» **PROBLEM REQUIREMENTS**
The expected output is each line in the data below that includes the string "Copy".

——————————

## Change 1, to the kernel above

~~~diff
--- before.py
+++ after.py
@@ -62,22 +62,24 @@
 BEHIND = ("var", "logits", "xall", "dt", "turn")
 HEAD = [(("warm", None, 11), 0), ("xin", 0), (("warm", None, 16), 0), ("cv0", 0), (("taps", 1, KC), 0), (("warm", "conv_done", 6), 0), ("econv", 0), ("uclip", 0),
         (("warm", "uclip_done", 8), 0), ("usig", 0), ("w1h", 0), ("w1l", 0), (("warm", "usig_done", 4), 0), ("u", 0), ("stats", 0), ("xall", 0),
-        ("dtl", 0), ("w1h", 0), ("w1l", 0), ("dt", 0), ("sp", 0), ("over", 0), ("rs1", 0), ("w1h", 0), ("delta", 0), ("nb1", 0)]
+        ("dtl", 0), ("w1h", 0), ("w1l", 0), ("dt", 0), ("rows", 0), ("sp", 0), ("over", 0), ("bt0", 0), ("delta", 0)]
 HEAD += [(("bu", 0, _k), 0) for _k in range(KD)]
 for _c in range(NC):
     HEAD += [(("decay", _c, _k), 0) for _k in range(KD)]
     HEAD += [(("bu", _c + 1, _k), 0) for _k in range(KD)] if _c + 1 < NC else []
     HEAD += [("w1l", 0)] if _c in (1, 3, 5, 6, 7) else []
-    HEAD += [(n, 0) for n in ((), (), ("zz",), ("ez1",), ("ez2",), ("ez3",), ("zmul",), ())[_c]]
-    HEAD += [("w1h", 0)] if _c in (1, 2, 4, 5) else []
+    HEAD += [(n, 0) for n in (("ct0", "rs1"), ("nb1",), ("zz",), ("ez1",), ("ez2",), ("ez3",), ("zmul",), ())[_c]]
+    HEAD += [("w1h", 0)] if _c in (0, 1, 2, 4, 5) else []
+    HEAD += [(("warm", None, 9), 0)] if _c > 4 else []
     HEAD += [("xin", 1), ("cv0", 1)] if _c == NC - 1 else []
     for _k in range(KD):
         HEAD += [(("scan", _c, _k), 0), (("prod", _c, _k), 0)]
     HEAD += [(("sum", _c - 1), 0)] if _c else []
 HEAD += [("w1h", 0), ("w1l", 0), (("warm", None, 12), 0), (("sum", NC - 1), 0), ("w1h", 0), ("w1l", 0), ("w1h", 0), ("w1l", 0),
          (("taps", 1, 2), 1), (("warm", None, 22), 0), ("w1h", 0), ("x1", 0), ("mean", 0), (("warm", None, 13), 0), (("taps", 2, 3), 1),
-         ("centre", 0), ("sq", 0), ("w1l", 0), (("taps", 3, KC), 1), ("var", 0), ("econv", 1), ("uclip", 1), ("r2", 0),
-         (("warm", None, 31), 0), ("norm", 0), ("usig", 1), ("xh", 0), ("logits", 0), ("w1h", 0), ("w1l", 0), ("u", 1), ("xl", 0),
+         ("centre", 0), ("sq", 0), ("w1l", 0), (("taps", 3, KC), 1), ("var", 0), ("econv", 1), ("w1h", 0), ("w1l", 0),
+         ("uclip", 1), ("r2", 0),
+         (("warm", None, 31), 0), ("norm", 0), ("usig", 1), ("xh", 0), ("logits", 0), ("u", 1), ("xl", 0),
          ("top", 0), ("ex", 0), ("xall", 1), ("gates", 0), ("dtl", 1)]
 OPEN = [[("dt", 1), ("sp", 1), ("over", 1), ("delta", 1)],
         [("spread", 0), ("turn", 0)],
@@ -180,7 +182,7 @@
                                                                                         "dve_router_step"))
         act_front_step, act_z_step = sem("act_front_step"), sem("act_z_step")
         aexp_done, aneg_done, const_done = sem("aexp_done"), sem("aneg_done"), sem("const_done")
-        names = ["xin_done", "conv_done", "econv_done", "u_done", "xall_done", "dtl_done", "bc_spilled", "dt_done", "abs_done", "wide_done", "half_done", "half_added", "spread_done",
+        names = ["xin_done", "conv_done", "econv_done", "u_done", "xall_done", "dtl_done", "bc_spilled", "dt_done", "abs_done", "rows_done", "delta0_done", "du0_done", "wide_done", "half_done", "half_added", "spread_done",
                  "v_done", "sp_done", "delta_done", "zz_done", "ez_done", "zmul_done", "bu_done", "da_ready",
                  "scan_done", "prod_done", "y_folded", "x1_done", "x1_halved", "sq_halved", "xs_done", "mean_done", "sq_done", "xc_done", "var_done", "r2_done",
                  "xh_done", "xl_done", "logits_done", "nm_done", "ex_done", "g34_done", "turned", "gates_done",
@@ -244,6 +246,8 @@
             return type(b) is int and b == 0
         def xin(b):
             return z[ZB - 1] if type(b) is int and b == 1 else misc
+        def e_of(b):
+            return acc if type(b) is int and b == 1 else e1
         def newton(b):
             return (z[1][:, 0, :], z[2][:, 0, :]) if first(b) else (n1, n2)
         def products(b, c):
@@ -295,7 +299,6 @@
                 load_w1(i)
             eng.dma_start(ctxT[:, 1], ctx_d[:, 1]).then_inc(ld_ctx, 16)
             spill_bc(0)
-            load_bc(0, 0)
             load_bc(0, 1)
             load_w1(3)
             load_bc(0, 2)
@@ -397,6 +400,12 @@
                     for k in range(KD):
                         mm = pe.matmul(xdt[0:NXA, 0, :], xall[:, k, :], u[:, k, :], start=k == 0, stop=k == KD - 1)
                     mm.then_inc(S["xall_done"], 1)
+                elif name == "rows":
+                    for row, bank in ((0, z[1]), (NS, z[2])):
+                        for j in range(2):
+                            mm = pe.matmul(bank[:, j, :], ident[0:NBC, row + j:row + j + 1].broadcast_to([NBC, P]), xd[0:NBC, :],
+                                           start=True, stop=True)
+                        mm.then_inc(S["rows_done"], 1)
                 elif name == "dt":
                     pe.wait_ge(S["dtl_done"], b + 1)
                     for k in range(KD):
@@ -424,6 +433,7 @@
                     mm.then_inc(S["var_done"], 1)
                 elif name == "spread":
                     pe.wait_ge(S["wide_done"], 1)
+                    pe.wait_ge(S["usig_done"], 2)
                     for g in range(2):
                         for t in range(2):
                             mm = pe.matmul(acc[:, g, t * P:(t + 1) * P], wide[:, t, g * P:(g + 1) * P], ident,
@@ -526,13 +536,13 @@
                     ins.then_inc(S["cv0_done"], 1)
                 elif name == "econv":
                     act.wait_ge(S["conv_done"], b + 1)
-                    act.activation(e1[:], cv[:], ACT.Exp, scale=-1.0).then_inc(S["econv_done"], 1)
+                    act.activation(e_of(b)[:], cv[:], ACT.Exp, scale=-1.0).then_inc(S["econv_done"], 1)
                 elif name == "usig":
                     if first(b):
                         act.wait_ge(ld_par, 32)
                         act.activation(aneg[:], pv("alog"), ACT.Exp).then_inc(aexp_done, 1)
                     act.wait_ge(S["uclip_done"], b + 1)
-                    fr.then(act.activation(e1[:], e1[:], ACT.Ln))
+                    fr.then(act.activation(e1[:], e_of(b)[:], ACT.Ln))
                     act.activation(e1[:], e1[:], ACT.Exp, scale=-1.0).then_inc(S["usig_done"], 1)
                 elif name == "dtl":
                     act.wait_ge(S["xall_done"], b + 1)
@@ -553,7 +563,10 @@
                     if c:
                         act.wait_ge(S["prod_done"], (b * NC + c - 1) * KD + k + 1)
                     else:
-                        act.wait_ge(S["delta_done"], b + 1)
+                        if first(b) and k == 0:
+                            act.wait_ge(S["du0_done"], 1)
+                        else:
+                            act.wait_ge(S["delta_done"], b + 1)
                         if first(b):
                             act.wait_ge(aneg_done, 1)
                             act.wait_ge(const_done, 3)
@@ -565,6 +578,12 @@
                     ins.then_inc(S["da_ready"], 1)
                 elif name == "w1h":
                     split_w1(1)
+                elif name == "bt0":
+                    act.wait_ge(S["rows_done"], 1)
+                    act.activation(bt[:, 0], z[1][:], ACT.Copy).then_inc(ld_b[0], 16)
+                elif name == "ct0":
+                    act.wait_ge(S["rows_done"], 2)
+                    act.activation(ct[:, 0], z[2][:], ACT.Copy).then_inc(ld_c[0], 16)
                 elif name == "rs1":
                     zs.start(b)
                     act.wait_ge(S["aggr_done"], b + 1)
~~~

——————————

» **ANSWER SECTION**
+                    act.activation(bt[:, 0], z[1][:], ACT.Copy).then_inc(ld_b[0], 16)
+                    act.activation(ct[:, 0], z[2][:], ACT.Copy).then_inc(ld_c[0], 16)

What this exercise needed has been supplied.